Tuesday, July 12, 2011

Whole Wheat Cinnamon Swirl Bread

Not just your ordinary loaf...

Whole Wheat Cinnamon Swirl Loaf!


I would say this is healthy, but then I'd be betraying you when I give my choice serving suggestion, which is to slather a warm slice up with butter and serve with extra cinnamon sugar! Mwahahahah >:)

Here's the recipe! It's easy! And way impressive. Make it now, gogogogo!
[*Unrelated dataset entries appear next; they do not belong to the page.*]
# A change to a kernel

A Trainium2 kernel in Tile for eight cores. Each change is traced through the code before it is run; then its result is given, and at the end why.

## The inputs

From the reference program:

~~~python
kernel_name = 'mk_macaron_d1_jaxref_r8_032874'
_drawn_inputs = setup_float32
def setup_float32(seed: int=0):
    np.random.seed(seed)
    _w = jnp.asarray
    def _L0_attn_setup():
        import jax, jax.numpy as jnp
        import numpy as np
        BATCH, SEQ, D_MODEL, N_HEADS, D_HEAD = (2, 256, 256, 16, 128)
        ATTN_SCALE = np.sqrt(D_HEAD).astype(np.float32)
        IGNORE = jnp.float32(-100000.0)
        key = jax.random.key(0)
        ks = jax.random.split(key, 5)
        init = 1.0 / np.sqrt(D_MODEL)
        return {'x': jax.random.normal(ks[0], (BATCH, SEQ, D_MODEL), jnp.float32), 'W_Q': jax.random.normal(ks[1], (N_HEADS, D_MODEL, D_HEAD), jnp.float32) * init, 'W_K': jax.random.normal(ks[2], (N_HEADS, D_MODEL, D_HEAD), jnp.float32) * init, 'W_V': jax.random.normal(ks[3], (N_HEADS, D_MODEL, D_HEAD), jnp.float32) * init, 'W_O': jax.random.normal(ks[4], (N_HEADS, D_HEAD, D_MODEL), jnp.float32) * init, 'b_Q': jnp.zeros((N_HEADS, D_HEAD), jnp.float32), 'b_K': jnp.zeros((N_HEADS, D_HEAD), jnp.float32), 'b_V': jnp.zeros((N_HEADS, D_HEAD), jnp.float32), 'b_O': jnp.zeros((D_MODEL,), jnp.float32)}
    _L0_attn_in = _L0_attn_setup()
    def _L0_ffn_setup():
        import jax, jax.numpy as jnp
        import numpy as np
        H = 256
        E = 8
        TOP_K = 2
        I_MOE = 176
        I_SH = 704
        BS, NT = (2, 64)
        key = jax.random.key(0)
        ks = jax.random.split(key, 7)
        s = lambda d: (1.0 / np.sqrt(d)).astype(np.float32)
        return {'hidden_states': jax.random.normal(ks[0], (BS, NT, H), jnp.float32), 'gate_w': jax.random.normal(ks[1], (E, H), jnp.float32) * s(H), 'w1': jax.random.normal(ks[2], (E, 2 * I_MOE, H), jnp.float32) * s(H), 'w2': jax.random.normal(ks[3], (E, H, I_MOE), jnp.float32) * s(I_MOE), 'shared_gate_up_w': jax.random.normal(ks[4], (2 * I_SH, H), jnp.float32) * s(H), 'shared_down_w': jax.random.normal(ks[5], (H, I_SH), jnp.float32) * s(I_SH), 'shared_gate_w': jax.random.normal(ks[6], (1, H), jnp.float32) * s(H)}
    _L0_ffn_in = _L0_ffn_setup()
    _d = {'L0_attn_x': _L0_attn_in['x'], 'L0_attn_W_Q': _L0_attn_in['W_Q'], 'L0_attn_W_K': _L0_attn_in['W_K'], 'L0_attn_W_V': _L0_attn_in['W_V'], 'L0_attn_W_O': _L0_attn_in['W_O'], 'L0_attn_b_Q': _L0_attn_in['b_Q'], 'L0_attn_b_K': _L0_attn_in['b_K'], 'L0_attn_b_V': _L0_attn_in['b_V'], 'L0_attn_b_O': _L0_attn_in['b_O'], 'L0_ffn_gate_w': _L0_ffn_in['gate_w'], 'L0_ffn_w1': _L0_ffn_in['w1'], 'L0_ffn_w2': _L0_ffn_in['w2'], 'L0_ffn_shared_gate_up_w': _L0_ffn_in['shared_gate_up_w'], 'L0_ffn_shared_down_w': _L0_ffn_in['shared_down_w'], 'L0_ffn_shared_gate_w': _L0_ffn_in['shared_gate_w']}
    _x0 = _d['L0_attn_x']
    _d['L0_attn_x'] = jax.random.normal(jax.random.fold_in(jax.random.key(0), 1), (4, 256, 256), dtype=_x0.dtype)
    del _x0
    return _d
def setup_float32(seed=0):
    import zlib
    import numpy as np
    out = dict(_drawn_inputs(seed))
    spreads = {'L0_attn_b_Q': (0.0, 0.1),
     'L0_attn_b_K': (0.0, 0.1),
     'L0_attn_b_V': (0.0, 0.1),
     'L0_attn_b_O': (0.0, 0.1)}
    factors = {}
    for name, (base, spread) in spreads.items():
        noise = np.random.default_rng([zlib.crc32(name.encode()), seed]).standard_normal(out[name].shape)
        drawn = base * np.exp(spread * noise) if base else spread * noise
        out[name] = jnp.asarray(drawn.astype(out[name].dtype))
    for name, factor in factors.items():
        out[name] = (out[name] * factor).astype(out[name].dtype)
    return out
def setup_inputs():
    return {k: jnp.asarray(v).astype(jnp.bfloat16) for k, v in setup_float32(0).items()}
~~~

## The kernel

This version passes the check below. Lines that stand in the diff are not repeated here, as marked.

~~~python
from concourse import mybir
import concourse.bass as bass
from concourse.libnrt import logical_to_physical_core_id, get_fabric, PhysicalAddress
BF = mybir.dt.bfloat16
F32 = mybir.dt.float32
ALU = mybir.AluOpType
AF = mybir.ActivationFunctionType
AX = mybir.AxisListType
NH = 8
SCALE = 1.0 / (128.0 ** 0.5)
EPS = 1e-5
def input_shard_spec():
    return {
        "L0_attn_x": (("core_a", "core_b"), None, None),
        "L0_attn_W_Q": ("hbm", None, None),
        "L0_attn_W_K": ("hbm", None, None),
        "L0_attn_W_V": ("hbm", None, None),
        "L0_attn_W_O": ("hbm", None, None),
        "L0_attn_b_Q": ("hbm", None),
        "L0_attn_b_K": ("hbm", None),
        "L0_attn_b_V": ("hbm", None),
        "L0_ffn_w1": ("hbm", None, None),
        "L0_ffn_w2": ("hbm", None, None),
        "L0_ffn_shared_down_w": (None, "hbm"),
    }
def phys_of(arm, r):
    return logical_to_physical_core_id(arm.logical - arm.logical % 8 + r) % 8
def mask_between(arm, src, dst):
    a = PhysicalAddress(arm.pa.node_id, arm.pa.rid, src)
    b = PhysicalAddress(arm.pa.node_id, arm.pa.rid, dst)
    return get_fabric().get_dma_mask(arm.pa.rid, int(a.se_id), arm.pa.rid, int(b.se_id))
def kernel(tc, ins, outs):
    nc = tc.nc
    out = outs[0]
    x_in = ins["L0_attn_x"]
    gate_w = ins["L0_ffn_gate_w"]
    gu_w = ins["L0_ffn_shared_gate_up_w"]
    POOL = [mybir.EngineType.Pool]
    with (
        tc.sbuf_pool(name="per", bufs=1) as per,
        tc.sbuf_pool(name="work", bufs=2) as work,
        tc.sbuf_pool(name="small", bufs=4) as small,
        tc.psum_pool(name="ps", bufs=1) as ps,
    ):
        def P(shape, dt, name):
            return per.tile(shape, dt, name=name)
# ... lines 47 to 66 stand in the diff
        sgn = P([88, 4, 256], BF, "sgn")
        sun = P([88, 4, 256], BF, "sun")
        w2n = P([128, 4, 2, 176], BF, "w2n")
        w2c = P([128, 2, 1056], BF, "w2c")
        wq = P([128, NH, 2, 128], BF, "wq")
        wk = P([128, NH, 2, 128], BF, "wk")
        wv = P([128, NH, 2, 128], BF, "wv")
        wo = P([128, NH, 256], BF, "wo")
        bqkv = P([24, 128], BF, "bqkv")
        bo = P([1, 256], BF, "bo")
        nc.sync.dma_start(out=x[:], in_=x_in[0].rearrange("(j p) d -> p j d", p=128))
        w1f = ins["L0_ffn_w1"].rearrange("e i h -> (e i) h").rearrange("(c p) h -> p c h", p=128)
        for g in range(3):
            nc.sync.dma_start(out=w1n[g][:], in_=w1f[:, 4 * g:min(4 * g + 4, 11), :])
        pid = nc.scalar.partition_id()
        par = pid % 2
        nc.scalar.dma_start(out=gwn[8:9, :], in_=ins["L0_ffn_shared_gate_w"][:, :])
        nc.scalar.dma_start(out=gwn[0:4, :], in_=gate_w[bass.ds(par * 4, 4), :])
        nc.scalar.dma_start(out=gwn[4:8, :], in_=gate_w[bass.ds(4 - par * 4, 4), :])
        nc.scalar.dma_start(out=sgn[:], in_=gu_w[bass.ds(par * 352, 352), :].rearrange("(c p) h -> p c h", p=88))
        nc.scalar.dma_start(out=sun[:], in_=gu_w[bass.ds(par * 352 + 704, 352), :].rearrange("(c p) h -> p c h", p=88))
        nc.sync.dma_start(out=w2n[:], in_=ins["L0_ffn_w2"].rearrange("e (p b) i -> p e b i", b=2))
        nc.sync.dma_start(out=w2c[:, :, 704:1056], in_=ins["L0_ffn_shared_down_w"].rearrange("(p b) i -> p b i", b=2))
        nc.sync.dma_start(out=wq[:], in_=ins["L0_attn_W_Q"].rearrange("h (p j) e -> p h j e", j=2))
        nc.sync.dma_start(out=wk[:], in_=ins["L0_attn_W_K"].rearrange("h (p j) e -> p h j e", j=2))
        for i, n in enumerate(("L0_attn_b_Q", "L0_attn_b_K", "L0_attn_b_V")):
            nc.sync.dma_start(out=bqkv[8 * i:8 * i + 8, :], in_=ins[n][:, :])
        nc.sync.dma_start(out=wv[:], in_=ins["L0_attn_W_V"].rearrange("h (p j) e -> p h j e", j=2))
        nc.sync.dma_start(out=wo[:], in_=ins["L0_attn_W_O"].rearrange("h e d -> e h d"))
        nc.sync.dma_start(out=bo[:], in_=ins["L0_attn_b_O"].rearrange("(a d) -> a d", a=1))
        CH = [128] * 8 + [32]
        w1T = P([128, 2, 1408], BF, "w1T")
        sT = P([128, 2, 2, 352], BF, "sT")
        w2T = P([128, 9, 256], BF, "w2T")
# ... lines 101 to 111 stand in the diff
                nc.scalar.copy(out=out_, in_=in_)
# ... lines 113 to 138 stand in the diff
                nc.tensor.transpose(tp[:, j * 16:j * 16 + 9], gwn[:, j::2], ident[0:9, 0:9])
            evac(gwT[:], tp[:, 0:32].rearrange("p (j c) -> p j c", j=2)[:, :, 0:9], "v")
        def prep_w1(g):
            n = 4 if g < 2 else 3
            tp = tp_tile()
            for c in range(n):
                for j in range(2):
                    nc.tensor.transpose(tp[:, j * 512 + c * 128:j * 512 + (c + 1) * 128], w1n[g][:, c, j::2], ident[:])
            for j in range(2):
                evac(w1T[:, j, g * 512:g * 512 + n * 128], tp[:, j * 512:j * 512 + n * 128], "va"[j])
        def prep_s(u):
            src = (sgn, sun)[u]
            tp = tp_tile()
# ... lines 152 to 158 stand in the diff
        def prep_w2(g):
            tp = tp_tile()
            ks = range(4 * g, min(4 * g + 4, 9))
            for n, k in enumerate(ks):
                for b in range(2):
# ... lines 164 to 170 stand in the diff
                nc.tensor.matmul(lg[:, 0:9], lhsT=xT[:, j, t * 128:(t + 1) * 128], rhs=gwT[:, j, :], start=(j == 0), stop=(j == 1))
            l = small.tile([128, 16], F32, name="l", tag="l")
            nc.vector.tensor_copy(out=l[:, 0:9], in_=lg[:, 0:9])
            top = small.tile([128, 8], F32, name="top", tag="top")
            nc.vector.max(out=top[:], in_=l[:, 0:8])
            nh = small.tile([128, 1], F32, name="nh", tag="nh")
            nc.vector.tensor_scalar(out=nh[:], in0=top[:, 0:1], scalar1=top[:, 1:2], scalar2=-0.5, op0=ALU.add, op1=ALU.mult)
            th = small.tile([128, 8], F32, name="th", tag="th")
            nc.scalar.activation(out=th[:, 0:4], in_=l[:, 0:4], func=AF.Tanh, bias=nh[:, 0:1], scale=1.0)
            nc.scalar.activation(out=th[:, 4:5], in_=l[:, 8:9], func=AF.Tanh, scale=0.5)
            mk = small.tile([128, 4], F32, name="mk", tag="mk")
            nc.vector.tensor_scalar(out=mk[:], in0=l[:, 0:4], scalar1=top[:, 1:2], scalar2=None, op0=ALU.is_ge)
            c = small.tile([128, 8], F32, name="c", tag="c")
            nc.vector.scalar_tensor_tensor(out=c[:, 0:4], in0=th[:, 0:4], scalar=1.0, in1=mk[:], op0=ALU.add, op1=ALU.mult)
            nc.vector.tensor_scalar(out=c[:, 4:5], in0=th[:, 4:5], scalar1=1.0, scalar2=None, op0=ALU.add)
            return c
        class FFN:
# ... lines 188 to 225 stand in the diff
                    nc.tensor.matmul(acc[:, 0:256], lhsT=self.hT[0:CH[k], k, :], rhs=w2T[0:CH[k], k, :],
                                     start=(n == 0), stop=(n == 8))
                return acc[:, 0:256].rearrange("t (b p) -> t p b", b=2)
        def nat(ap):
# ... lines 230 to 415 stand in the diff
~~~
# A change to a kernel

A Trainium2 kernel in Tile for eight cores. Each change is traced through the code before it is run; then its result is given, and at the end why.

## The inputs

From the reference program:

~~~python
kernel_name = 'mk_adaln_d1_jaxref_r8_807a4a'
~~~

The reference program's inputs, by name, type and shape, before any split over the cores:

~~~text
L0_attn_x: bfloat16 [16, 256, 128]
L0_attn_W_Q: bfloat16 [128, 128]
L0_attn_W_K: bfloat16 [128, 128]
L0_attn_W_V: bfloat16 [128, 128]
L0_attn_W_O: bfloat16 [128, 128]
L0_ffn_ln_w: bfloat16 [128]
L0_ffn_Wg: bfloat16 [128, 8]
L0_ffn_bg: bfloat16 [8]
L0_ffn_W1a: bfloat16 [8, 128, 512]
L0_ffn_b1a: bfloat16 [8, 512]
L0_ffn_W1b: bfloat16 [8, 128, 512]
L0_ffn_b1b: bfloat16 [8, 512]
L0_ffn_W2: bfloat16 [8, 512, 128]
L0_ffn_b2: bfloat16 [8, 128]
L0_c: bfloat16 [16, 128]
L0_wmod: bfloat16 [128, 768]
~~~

Whole Wheat Cinnamon Swirl Bread
Author: Erin Alderson
Prep time: 2 hours
Cook time: 45 mins
Serves: 16 slices

1 1/2 cup warm water
1 package yeast
1/4 cup honey
2 tablespoon sunflower oil
2 teaspoon salt
2 cup whole wheat flour
1-2 cup unbleached all purpose flour
2 tablespoon organic cultured butter
1/3 cup sucanat
3 tablespoon cinnamon
2 teaspoon nutmeg

Start by place water, yeast, and honey in the bowl of stand mixer. Stir with a wooden spoon to dissolve yeast and honey, let sit for 5-10 minutes or until mixtures begins to foam. (If this does not happen your yeast was either old or your water was too cold or hot.)
Once yeast is ready, add oil, salt, 2 cup of the whole wheat flour. Begin to knead with dough hook, adding the rest of the whole wheat flour and white flour as needed until the dough pulls away from the side of the bowl (dough should still be kind of soft, just not sticky.) Continue to knead for 10 minutes.
Once done kneading, spray lightly with oil and set in a warm spot and spritz with water. (I usually turn my oven on to 200? and then turn off to use as proofer) Let dough rise until doubled in size- usually about an hour.
Turn dough out and with a rolling pin, roll into an 8 by 12 rectangle. Brush the dough with butter and sprinkle sucanat, cinnamon, and nutmeg over entire surface. Roll, starting with the edge closest to you, into a loaf and place in a lightly sprayed 9×5 loaf pan. Again, place in warm spot and let rise until dough in size-this is usually about 45 minutes.
Heat oven to 375˚, spray loaf lightly with water, sprinkle sugar on top, and spray with water again. Bake for 45 minutes or until bread is golden on top and sounds hollow when tapped on the bottom. Let cool
(nuh uh. don't you do that.) and slice.